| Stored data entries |
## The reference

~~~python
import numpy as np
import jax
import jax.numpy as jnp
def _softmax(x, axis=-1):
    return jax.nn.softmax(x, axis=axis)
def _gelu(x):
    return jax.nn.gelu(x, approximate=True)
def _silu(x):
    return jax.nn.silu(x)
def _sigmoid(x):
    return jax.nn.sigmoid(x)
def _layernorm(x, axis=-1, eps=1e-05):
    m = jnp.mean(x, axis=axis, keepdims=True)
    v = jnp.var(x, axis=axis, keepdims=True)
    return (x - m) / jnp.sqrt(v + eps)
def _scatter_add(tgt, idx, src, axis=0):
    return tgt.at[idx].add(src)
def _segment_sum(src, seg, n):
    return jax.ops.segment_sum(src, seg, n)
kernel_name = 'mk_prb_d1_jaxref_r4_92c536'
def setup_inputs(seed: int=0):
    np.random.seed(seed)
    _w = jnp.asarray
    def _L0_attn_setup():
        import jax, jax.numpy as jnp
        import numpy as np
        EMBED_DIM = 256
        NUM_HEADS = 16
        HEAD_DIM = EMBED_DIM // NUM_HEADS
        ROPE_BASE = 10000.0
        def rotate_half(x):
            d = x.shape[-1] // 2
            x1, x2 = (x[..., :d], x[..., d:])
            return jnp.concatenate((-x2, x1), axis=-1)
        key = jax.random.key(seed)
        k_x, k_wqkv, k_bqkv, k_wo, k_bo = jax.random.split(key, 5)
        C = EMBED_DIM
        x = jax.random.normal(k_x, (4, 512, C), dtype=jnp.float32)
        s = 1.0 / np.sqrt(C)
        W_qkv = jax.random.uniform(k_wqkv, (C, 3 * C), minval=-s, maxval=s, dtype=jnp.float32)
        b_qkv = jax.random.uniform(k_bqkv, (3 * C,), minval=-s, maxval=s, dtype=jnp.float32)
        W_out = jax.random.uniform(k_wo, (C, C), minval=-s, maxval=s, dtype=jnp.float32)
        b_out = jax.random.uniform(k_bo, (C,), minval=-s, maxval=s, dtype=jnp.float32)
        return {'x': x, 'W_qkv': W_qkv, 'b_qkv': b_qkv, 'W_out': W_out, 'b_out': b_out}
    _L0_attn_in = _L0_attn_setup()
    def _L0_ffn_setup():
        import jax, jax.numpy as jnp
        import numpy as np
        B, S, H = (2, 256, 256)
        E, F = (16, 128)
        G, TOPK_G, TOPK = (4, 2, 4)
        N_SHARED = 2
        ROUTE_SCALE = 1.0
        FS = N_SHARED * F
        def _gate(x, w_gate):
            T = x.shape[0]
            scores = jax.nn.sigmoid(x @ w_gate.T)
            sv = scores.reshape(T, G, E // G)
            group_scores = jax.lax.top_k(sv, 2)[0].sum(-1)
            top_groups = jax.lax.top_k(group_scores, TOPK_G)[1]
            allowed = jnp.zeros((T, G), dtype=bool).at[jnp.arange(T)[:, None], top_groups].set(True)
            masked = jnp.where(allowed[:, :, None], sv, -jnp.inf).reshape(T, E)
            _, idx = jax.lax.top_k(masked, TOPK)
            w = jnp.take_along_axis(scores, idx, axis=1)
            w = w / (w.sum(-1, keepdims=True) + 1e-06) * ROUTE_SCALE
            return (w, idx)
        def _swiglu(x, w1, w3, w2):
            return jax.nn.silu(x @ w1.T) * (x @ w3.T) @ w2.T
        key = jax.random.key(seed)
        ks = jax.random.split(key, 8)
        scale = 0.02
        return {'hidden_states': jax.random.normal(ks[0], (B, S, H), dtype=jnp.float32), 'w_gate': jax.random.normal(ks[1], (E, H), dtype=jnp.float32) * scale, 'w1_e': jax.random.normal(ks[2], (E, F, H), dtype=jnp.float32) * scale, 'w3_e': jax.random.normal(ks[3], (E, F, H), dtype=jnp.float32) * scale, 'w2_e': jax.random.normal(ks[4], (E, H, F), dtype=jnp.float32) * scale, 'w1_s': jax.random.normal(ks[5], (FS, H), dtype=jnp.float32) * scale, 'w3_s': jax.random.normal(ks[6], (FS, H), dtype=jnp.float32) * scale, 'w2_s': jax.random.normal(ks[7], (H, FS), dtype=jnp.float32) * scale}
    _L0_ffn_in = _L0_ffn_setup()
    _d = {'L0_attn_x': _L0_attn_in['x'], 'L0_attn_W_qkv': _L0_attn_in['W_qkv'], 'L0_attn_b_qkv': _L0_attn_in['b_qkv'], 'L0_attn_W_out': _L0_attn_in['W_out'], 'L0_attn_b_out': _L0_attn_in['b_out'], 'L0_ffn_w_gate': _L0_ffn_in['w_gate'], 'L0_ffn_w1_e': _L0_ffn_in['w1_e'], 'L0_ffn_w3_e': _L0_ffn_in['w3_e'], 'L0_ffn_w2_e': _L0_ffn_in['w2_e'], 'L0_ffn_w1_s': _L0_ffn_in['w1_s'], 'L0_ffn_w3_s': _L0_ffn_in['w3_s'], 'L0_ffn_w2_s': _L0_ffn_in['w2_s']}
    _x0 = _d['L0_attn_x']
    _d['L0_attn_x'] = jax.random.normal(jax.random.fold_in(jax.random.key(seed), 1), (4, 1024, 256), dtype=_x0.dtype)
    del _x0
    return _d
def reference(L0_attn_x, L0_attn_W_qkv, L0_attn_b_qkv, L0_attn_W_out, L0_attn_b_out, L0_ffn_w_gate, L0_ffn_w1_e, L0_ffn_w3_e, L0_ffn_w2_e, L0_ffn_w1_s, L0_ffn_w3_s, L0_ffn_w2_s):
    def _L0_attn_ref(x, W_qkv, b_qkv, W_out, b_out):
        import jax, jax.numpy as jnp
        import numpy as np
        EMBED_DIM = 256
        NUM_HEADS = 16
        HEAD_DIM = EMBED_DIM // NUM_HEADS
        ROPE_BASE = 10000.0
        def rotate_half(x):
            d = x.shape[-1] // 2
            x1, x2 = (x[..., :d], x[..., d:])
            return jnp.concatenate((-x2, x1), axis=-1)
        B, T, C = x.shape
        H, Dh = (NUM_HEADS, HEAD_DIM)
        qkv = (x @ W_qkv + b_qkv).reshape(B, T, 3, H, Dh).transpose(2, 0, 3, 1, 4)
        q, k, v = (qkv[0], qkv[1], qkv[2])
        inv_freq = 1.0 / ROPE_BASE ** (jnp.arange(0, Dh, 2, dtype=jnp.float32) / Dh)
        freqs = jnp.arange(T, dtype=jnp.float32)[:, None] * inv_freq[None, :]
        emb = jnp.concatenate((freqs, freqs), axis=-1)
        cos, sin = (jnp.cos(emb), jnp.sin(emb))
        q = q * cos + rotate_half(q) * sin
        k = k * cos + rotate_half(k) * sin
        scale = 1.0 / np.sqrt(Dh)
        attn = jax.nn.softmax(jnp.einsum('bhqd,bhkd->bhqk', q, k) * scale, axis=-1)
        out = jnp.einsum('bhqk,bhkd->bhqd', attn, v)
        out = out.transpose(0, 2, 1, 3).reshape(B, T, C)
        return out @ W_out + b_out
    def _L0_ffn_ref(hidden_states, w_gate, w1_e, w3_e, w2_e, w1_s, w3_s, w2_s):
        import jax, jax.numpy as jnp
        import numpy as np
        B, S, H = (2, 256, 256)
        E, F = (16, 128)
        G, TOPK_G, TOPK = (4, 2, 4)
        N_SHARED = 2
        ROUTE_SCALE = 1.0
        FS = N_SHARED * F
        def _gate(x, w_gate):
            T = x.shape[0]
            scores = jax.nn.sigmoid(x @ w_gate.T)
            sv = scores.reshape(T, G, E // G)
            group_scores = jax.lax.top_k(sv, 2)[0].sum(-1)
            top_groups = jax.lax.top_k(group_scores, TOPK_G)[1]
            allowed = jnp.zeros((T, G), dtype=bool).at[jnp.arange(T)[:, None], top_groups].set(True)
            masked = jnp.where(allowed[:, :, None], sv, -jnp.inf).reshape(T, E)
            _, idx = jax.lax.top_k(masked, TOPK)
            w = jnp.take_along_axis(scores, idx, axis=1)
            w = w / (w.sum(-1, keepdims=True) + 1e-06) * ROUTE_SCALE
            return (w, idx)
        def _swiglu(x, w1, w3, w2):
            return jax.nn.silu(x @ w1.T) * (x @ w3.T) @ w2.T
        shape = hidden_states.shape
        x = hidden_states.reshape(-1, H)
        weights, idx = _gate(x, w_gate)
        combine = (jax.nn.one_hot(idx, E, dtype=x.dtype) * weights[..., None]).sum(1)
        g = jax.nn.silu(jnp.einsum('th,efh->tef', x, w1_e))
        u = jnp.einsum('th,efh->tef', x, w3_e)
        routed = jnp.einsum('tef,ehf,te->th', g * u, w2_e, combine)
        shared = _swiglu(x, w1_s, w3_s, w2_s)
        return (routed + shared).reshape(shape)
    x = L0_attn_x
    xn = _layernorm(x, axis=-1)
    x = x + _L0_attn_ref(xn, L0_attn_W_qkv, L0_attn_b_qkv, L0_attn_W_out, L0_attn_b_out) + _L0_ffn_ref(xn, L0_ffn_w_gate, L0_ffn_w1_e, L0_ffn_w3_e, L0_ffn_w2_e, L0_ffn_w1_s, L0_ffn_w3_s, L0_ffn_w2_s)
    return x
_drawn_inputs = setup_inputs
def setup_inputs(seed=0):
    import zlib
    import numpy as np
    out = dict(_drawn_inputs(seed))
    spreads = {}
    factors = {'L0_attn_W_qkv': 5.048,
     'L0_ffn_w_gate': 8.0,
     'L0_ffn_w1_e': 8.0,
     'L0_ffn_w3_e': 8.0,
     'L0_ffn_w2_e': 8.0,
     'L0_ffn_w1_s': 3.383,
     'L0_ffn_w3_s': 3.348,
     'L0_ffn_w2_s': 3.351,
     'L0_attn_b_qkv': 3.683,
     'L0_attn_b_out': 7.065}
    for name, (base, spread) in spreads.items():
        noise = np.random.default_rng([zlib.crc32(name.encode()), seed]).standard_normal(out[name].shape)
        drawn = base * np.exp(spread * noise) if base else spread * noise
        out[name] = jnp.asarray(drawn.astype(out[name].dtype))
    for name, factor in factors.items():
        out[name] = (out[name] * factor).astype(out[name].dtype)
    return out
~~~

| REQUIRED WORK |
Could you return every line from the entries above in which the string "items" occurs?

| EXPECTED ANSWER |
    for name, (base, spread) in spreads.items():
    for name, factor in factors.items():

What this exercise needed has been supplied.